Elogio prevalece sobre rigor em obra sobre o artista

FELIPE CHAIMOVICH
CRÍTICO DA FOLHA

O "Portinari", de Antonio Bento, é canto do cisne. Representa a posição final da escola modernista que viu, no pintor de Brodósqui, confirmada expectativa de um modernismo brasileiro de valor internacional. Mas o elogio ao homenageado predomina sobre o rigor metodológico.
O livro foi publicado pela primeira vez em 1980. Despedia-se do poder o grupo que, desde 1937, controlara os destinos de nossa cultura oficial dentro dos ministérios: a escola do Patrimônio Histórico. Além de Portinari, ligaram-se a ela Rodrigo Melo Franco de Andrade, Mário de Andrade, Manuel Bandeira, Lúcio Costa, Oscar Niemeyer, Burle Marx e Carlos Drummond de Andrade. Tal é a genealogia proposta pela apresentação de Afonso Arinos de Melo Franco, ligando até mesmo o crítico Antonio Bento ao time. Nessa escola se construiu o mito de Portinari, que passou a protagonizar o herói do modernismo nacional.
Antonio Bento assume a posição oficial de modo acrítico: "Se no período colonial Aleijadinho foi nosso maior artista, coube a Portinari um papel análogo no século 20" (p.23).
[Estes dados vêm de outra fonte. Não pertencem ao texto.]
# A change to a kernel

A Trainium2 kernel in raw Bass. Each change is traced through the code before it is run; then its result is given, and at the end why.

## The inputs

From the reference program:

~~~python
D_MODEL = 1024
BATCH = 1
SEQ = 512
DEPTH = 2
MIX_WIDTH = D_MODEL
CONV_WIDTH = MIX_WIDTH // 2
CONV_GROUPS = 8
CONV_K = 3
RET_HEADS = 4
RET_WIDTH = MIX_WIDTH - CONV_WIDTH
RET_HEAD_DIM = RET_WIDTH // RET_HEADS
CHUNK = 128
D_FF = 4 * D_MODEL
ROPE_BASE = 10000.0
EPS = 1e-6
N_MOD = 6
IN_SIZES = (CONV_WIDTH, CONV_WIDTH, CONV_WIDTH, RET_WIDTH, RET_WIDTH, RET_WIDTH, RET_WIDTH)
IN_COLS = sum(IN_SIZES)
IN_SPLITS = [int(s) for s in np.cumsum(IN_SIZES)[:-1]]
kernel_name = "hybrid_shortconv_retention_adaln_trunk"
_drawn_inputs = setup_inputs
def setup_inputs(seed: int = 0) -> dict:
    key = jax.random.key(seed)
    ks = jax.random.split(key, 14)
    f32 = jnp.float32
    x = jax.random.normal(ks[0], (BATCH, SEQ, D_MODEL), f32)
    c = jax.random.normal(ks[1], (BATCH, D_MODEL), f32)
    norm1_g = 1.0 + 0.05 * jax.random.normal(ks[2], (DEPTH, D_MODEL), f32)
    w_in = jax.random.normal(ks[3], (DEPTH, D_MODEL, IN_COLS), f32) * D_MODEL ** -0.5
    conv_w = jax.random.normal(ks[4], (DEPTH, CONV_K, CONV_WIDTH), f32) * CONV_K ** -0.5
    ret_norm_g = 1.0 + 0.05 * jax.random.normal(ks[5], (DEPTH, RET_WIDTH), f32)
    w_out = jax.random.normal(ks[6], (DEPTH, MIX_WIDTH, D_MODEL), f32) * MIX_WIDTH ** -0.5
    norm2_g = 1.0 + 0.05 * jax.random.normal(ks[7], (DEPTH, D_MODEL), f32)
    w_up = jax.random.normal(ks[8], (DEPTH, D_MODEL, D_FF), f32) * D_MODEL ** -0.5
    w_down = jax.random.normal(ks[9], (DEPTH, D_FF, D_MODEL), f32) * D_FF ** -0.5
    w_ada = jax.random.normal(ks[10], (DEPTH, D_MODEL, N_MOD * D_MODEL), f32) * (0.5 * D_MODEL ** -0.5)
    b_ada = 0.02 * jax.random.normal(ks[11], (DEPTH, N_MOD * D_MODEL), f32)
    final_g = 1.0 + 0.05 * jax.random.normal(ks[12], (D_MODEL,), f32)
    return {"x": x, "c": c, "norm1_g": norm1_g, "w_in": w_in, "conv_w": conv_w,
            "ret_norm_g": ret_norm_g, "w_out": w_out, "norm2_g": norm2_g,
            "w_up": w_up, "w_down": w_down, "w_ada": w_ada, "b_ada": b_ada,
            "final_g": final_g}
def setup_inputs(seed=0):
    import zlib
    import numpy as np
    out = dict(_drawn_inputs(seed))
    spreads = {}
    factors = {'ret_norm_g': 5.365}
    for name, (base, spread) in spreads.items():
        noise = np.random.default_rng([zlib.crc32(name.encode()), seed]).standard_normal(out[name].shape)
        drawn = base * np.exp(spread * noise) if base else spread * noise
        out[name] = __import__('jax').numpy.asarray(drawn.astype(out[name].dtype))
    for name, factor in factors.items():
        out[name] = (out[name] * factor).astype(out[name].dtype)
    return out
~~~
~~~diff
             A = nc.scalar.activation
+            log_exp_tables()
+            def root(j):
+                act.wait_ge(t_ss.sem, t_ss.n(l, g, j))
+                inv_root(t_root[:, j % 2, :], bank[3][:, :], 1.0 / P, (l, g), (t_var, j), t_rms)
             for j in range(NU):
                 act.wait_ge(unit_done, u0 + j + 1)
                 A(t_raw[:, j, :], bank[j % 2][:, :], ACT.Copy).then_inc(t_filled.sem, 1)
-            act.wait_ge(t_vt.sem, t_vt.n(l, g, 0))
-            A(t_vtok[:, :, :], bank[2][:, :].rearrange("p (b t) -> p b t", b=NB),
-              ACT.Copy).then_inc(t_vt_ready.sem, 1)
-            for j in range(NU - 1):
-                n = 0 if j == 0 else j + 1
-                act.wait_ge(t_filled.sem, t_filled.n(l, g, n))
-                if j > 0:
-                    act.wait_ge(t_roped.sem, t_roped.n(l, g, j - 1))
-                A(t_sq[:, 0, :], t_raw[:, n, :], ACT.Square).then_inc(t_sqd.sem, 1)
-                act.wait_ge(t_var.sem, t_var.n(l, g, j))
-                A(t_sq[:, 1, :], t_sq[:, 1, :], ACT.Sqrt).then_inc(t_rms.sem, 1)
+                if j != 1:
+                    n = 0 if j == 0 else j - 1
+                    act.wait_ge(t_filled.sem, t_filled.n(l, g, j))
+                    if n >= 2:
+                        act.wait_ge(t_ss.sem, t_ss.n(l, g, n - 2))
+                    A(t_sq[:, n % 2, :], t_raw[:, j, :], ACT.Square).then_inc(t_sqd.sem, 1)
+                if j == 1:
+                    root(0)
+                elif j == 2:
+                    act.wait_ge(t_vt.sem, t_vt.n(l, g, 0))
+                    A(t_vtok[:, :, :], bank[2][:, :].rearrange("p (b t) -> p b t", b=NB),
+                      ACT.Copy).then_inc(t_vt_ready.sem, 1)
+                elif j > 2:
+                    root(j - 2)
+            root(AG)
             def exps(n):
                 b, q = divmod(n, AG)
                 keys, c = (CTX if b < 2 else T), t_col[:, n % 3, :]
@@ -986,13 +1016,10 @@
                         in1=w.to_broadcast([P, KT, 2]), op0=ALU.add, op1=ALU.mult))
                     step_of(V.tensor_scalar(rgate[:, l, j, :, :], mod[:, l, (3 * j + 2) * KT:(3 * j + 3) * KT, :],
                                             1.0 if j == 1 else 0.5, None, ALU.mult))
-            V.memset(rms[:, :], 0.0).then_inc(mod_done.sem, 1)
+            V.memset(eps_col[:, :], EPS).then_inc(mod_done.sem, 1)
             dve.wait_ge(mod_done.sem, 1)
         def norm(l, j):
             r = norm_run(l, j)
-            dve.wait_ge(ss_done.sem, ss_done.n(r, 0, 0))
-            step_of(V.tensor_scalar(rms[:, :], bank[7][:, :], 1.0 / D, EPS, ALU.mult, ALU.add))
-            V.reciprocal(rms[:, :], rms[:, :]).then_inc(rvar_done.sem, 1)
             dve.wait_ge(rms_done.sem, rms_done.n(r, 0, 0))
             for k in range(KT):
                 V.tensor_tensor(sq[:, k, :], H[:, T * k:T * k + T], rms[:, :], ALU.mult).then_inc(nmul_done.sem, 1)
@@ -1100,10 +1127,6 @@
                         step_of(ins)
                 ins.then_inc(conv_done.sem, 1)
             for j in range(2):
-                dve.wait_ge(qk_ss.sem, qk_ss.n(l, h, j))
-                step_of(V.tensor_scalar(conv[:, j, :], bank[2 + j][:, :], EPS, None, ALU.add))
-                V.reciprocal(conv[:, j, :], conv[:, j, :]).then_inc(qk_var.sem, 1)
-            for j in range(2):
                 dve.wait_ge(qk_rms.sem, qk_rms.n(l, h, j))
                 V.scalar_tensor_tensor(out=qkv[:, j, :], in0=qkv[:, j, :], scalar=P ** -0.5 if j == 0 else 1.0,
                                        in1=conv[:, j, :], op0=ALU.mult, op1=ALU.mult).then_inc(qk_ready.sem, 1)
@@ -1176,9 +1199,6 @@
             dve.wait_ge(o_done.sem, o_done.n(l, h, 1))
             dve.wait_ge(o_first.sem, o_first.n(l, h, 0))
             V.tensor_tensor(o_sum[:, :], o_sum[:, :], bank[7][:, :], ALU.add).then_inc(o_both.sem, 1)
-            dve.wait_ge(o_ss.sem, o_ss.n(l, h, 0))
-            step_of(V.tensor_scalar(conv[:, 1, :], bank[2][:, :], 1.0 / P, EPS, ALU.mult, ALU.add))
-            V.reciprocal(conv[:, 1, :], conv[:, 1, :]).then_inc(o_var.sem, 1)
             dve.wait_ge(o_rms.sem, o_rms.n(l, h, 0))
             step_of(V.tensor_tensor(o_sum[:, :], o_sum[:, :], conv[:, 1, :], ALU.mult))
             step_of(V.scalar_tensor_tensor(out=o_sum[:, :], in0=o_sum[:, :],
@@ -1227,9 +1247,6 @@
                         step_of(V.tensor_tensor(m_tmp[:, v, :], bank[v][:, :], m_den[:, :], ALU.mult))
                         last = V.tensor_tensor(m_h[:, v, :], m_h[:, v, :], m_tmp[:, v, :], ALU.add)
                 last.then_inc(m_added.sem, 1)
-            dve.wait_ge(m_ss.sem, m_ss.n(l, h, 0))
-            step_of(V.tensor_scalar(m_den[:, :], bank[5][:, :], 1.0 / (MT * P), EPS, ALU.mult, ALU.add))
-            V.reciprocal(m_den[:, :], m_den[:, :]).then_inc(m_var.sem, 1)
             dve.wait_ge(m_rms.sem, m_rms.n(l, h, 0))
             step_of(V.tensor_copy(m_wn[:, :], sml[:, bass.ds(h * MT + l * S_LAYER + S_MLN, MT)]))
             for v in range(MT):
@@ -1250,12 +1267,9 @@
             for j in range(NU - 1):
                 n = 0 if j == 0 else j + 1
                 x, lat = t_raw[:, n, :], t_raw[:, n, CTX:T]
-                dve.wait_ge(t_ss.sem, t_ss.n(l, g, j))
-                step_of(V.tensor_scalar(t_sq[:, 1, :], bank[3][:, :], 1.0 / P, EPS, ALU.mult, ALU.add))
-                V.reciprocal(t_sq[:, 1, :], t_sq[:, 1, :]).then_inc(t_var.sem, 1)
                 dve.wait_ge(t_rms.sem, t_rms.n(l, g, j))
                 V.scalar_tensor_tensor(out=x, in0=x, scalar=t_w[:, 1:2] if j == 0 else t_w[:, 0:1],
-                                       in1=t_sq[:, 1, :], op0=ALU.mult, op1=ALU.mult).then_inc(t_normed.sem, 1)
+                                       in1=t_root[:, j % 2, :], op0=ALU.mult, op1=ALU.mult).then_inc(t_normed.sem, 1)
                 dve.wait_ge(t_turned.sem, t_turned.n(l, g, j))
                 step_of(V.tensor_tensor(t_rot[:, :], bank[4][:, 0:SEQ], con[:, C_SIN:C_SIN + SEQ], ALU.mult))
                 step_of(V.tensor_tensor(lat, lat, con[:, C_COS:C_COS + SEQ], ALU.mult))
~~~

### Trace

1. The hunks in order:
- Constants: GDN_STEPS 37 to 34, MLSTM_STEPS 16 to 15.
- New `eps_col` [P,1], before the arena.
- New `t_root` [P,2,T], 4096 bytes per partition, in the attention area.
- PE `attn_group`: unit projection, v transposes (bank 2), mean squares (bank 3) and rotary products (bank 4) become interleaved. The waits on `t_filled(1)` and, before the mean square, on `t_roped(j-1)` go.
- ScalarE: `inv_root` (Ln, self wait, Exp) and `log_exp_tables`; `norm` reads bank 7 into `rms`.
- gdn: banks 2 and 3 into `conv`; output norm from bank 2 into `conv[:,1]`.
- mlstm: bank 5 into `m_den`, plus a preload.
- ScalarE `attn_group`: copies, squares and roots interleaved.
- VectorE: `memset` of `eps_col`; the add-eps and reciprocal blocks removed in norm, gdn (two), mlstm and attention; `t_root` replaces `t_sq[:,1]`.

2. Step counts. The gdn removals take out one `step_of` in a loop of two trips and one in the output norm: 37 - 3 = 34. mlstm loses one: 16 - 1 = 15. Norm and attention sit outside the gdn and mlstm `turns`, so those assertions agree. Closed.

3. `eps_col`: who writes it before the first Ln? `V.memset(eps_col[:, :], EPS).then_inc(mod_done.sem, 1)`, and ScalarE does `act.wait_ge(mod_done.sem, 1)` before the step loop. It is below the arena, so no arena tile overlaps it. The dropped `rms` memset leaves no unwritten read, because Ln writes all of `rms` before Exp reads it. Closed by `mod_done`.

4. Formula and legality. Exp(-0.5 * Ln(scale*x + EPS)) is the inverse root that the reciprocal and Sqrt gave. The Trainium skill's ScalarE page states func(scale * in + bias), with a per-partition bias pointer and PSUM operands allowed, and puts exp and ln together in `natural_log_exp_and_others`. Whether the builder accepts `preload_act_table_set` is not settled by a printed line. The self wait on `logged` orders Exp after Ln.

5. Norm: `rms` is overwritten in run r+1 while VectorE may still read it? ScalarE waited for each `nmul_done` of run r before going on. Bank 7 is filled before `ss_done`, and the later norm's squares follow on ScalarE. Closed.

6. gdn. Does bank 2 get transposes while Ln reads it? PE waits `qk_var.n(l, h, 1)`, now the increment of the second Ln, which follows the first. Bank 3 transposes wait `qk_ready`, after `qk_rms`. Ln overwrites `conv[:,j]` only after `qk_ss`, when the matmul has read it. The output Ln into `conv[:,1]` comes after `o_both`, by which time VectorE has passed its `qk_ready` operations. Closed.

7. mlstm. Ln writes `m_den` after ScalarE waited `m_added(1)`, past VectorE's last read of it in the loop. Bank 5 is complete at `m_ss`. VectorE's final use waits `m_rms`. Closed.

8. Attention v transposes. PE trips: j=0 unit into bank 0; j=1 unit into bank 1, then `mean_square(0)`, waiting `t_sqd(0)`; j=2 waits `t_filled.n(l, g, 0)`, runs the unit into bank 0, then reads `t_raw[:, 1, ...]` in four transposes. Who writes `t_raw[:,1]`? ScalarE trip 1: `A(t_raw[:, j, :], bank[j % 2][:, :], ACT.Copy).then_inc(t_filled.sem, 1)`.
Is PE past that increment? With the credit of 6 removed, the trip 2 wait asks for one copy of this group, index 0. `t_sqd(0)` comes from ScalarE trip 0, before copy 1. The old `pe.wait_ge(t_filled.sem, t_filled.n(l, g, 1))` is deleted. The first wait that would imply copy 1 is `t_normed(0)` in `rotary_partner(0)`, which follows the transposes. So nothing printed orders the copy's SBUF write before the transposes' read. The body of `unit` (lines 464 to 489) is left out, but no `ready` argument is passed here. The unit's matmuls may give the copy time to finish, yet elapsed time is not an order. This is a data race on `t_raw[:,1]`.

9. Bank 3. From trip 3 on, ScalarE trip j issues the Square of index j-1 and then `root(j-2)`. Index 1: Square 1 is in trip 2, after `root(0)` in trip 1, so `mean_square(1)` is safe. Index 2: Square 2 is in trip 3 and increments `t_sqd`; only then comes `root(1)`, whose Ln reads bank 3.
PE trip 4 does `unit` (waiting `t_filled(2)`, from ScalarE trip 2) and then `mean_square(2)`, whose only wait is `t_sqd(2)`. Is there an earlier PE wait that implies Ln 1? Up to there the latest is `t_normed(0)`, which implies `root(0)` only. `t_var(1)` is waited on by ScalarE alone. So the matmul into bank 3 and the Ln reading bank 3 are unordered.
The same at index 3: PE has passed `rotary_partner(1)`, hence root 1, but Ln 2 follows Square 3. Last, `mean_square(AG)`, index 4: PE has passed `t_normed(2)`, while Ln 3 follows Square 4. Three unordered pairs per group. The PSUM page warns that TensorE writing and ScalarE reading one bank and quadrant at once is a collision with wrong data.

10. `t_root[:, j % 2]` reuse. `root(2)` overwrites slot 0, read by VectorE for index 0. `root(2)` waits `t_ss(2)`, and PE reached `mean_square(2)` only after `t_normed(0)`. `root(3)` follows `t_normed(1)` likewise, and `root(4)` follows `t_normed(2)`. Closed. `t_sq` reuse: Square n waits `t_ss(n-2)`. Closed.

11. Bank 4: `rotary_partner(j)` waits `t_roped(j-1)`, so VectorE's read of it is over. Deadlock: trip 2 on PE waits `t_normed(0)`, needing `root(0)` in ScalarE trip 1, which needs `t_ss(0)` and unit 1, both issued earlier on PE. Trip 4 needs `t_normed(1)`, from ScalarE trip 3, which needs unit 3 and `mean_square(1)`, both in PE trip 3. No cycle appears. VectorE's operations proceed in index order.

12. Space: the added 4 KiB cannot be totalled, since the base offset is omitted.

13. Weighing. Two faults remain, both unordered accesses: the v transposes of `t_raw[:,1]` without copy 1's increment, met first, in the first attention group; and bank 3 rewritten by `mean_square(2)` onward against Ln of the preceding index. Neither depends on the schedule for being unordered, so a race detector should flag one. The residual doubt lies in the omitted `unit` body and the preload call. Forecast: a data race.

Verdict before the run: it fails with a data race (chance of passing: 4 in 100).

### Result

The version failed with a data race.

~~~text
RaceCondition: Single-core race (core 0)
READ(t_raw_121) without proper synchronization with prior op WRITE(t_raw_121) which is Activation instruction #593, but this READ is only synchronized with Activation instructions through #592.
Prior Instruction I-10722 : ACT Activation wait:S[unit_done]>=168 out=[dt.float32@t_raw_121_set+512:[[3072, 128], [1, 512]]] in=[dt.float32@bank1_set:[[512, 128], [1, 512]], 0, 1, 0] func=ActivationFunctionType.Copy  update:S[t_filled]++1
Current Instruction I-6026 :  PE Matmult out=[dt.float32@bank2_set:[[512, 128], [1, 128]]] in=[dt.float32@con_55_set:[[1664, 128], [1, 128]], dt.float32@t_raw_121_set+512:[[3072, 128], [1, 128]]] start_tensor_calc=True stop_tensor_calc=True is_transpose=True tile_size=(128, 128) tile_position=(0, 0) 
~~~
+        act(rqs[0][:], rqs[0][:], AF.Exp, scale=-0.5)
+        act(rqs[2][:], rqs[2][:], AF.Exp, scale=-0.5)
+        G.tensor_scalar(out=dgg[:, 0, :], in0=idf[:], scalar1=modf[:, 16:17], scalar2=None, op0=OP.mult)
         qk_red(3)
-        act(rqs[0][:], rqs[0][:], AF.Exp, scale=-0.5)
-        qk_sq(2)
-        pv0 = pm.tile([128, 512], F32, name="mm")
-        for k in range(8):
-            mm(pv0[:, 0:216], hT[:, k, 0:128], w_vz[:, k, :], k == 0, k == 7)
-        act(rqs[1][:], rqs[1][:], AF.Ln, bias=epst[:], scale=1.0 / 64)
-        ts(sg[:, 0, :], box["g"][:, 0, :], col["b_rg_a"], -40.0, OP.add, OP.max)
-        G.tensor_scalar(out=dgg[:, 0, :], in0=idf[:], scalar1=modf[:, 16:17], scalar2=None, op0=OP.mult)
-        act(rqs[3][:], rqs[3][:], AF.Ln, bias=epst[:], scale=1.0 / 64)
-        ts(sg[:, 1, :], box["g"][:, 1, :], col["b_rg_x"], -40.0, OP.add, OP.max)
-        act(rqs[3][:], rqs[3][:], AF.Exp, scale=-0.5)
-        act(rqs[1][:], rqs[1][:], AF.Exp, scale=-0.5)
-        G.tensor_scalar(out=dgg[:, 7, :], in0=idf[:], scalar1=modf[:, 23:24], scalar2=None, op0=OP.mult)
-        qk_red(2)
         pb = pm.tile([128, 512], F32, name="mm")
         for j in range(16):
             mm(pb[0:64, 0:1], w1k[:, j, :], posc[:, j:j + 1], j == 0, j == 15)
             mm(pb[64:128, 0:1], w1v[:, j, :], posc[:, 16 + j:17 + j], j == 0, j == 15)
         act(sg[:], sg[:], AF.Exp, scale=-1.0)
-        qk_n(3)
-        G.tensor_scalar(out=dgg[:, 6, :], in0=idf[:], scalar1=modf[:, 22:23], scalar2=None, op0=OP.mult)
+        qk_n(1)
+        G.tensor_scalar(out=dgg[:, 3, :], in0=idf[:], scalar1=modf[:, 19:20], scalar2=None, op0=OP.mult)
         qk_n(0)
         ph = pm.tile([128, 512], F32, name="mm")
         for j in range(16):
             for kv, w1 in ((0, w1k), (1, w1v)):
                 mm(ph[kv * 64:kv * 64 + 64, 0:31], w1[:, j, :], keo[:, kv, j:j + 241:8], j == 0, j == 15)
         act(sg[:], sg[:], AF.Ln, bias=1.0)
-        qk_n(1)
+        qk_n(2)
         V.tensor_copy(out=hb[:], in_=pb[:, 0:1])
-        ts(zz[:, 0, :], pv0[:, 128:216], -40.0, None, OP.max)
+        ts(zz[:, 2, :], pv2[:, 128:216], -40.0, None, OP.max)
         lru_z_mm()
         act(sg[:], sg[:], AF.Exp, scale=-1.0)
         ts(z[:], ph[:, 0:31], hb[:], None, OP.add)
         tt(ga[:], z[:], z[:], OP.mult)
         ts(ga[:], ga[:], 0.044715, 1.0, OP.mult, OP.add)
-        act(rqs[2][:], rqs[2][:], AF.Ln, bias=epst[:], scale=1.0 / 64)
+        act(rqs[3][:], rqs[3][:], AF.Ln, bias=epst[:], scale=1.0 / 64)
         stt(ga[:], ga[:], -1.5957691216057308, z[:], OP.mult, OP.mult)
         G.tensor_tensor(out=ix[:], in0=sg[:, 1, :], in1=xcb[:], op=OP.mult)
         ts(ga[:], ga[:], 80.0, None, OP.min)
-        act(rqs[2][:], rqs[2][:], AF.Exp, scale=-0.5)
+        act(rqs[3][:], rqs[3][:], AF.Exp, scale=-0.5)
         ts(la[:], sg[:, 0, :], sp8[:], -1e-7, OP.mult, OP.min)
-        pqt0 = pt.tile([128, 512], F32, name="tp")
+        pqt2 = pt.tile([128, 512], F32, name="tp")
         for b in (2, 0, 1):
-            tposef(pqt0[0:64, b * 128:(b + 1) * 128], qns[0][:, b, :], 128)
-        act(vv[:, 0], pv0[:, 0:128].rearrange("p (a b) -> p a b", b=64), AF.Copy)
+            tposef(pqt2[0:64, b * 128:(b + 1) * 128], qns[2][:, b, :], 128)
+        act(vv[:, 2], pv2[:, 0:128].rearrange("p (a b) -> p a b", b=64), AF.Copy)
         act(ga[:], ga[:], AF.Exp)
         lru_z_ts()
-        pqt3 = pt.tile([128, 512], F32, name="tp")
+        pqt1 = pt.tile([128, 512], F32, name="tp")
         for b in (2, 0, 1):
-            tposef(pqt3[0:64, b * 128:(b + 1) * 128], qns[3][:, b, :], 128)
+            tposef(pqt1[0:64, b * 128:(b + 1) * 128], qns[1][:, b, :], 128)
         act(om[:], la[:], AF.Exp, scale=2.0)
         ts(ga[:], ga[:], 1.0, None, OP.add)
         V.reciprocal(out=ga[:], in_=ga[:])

Desde então, o livro descreve a trajetória estética do "Miguel Ângelo brasileiro" em termos da mistura entre expressionismo, cubismo e barroco, vanguarda internacional e identidade brasileira.
O discurso de Antonio Bento apóia-se na autoridade como amigo de Portinari: "Dentre os críticos brasileiros em atividade hoje, fui desde cedo um dos mais ligados ao pintor" (p.33).
Por um lado, o autor permite-se rechear o livro de diálogos reproduzidos de memória, alegando familiaridade com a vida do biografado. A estratégia dá um tom romanesco ao ensaio.
Por outro, compila vastíssimo material anedótico de interesse histórico. O episódio dos painéis "Guerra" e "Paz" (1955), feitos para a sede da ONU em Nova York, é dissecado para evidenciar o confronto entre as convicções de Portinari e os interesses da Guerra Fria em solo norte-americano.
O autor defende a permanência da obra de Portinari contra ameaças como o abstracionismo. Mobiliza a arte pop, a Documenta de Kassel de 1972 e a fotografia em defesa do realismo portinariano.
Falta estrutura às partes 4, 5 e 6, havendo episódios repetidos e divagação. A reedição do livro pelo Projeto Portinari reconhece a dívida da memória do artista com a mítica modernista nacional.


Portinari  
Autor: Antonio Bento
Editora: Leo Christiano
Quanto: R$ 300 (398 págs.)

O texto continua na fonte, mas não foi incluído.